With both ends included, transcribe exactly the records below from their first line to the line that contains "speed | 0.981 |".

************

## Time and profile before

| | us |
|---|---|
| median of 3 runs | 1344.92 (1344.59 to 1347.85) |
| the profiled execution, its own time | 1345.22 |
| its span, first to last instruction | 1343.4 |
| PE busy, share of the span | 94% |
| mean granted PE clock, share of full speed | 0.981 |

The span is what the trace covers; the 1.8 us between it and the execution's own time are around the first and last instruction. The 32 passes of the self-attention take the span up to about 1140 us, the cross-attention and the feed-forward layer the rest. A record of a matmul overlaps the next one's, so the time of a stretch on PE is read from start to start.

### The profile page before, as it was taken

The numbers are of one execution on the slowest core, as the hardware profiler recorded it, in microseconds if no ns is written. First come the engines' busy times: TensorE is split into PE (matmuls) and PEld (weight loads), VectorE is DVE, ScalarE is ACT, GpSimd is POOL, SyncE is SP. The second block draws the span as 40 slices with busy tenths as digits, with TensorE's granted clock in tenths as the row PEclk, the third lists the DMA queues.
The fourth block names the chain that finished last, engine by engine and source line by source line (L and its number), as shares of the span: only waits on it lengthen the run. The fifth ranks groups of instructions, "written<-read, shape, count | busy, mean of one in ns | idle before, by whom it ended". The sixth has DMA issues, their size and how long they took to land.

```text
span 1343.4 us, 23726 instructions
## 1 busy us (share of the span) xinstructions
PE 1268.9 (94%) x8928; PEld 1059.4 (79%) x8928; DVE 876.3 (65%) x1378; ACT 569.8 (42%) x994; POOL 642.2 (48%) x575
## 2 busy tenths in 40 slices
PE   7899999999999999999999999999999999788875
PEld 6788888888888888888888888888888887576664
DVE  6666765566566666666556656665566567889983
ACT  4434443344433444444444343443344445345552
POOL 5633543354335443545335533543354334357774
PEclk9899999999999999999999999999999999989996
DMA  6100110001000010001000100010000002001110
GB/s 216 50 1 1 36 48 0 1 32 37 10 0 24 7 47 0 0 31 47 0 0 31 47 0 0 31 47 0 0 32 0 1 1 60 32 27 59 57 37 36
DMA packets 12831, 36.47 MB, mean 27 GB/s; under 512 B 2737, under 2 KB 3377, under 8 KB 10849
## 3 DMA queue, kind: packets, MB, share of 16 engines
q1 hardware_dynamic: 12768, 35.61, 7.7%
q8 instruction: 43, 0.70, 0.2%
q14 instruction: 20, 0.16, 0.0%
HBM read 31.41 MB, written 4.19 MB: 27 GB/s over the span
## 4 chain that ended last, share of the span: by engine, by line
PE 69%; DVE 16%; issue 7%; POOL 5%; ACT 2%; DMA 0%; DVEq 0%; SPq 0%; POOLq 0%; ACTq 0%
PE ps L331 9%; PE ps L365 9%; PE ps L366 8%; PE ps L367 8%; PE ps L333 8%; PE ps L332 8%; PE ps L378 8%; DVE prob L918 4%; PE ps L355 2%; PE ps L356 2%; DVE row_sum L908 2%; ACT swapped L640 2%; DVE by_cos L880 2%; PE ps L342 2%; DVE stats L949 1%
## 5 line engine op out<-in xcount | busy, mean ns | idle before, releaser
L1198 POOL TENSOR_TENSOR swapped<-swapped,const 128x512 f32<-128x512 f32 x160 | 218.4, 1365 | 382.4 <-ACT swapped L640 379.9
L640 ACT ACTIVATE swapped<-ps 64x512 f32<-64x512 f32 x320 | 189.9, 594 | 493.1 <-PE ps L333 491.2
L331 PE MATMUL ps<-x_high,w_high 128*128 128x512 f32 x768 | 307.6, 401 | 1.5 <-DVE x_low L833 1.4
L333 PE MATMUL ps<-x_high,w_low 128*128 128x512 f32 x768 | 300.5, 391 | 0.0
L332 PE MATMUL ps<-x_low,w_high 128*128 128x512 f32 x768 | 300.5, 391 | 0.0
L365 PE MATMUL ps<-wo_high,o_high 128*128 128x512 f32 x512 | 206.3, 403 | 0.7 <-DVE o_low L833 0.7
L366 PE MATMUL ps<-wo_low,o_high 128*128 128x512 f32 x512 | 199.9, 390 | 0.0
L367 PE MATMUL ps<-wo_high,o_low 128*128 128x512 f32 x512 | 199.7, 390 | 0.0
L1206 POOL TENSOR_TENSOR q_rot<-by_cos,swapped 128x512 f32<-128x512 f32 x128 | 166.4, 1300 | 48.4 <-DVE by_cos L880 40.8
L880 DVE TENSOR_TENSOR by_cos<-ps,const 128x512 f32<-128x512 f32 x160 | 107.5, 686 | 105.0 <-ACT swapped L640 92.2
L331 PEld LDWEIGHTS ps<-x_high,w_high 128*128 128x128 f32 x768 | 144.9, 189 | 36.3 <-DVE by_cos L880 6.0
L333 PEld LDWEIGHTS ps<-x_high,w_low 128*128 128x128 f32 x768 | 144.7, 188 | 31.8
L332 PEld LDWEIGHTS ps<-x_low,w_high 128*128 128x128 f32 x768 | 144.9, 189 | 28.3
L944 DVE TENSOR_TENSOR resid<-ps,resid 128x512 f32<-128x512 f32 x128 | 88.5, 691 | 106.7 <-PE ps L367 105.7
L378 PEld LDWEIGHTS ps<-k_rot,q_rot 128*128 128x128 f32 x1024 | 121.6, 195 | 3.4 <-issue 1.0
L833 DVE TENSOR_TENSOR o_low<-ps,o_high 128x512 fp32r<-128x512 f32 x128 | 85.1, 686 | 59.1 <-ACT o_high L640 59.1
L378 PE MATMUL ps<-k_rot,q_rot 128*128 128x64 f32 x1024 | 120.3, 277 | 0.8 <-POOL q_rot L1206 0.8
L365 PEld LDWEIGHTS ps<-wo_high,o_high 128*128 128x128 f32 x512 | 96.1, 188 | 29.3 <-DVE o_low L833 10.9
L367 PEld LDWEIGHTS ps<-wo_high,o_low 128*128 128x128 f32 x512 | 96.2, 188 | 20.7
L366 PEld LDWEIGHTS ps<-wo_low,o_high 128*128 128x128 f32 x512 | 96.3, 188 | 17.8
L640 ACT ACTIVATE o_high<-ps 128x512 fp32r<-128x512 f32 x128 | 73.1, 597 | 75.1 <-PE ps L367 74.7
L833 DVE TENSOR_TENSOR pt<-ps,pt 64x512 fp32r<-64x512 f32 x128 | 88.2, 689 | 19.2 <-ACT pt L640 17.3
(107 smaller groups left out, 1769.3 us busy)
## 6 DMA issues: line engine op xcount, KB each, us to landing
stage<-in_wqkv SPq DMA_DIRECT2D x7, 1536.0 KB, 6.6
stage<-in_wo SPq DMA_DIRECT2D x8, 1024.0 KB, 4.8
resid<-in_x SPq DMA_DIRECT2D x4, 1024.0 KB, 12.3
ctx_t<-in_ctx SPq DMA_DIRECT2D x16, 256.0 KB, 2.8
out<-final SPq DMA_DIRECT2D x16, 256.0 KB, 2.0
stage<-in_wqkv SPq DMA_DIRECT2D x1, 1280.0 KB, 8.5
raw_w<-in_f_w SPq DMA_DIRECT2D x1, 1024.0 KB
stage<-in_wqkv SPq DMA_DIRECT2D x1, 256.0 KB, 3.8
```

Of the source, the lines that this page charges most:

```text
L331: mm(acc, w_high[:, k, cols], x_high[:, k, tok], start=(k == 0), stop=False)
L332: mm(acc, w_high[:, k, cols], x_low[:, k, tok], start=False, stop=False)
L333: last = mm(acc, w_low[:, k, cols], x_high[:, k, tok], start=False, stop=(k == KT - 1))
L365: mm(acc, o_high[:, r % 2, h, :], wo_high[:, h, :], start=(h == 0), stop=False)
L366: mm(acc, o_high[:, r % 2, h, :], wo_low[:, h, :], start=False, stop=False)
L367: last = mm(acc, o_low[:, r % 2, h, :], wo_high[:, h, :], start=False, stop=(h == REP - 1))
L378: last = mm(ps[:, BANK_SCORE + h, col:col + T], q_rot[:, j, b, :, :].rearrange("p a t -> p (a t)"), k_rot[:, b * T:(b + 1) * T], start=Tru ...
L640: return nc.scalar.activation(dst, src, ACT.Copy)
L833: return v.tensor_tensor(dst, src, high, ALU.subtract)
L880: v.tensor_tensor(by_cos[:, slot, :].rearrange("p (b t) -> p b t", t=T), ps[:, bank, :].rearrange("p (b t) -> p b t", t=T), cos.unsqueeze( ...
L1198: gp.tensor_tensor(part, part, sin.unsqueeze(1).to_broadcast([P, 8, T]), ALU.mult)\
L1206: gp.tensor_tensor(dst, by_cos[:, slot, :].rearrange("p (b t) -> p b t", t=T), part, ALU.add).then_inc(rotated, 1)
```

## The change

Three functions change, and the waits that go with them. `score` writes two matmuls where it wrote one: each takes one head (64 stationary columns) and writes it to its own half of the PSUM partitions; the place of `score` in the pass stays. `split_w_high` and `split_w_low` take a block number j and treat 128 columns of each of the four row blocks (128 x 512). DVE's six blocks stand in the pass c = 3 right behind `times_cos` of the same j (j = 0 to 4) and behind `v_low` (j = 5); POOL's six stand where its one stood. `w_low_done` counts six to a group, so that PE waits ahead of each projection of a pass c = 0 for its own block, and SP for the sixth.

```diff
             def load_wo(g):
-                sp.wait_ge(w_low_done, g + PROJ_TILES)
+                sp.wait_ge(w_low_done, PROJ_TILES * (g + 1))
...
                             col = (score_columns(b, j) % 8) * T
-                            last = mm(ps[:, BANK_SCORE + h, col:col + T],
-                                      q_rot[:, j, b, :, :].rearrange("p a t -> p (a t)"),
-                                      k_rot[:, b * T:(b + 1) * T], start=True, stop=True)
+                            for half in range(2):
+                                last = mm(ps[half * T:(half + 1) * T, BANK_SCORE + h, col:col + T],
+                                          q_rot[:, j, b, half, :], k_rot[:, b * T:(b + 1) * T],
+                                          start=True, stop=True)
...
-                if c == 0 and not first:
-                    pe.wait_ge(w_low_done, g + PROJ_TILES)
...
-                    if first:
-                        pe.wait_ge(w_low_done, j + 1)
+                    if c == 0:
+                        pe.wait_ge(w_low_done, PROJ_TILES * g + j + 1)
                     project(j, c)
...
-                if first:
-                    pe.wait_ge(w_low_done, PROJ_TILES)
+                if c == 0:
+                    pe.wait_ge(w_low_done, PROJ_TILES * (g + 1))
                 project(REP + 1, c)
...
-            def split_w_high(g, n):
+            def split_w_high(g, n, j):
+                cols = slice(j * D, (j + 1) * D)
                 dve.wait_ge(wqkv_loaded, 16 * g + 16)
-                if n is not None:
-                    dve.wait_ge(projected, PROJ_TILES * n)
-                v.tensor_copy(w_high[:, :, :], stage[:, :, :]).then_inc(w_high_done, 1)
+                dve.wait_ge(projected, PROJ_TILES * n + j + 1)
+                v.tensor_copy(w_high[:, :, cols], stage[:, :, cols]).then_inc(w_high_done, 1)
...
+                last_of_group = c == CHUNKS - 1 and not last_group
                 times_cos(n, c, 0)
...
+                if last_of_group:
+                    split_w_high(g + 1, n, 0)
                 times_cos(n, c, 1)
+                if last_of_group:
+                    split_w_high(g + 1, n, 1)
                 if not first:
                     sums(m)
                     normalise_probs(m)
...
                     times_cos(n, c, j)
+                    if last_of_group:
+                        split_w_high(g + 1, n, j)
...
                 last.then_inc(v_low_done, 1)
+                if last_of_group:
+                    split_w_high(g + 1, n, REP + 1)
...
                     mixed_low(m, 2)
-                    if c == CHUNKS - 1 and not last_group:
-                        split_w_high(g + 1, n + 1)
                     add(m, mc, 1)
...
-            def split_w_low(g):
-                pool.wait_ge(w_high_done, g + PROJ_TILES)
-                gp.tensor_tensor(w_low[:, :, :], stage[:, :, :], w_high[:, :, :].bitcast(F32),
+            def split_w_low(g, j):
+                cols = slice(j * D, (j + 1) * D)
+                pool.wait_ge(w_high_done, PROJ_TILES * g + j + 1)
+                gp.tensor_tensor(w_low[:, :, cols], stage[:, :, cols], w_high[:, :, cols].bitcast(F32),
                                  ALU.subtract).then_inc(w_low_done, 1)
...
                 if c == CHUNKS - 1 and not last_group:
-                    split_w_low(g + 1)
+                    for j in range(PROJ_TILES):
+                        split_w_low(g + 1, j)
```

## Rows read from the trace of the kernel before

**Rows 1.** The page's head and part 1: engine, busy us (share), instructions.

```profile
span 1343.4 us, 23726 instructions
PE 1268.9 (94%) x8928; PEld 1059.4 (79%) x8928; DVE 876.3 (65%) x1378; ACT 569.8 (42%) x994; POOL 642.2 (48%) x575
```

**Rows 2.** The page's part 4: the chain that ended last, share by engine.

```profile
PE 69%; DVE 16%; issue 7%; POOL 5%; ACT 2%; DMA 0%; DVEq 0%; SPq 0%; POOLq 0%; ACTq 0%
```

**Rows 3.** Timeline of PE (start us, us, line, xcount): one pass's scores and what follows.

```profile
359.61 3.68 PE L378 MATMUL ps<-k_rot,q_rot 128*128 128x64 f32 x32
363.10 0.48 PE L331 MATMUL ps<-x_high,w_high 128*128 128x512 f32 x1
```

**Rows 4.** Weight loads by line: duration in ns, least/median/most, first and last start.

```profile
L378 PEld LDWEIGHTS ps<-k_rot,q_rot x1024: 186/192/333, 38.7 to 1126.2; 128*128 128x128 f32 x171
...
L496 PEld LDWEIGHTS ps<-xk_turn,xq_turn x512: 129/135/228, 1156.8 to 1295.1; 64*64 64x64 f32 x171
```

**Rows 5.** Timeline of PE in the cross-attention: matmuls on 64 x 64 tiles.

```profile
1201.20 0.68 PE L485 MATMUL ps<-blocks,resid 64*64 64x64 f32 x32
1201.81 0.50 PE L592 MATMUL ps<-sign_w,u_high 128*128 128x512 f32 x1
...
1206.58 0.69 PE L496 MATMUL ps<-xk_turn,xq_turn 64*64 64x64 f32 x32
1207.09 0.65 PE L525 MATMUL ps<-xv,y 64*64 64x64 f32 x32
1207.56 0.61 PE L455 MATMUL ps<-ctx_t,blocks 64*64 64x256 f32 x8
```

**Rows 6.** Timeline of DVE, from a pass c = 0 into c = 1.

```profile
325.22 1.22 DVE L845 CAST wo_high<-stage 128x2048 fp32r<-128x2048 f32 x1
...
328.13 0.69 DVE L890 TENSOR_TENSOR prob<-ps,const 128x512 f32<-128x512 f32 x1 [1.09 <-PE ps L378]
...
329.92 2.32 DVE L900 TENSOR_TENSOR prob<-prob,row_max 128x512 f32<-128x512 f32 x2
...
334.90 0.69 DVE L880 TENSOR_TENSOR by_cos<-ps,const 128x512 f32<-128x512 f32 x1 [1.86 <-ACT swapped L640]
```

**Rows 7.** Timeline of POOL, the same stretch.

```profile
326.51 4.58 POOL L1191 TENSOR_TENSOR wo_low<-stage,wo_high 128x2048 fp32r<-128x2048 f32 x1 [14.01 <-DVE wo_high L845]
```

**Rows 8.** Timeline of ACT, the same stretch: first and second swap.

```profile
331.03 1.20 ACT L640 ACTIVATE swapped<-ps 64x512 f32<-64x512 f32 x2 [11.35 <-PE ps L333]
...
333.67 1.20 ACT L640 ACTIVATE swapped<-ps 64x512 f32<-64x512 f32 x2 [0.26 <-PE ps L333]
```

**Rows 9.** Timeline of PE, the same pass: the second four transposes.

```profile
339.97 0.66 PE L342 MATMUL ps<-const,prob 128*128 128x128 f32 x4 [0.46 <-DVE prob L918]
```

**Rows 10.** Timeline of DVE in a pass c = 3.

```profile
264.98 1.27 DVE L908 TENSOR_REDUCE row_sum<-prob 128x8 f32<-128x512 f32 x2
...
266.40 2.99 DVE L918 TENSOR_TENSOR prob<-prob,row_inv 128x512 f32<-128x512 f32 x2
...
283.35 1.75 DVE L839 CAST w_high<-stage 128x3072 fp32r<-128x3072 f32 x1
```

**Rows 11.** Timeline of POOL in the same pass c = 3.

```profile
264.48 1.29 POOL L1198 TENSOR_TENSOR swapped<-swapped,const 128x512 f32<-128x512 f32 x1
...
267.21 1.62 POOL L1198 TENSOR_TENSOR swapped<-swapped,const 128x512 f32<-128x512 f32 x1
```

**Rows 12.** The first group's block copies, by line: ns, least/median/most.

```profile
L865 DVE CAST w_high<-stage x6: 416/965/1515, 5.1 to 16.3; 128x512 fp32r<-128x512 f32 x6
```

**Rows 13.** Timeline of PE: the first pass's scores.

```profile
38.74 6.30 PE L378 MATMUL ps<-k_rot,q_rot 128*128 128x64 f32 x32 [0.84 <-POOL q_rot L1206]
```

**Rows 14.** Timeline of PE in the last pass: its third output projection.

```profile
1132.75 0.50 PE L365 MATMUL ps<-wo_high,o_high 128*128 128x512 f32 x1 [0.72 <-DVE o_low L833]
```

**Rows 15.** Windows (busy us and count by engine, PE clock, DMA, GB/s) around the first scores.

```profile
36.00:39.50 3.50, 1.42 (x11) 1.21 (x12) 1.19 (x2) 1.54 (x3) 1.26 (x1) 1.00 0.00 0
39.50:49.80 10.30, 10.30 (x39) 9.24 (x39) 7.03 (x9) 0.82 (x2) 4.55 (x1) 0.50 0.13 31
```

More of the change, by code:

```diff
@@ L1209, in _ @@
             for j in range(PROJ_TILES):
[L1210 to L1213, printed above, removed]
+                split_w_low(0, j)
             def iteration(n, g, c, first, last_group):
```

************

Reply:
## Time and profile before

| | us |
|---|---|
| median of 3 runs | 1344.92 (1344.59 to 1347.85) |
| the profiled execution, its own time | 1345.22 |
| its span, first to last instruction | 1343.4 |
| PE busy, share of the span | 94% |
| mean granted PE clock, share of full speed | 0.981 |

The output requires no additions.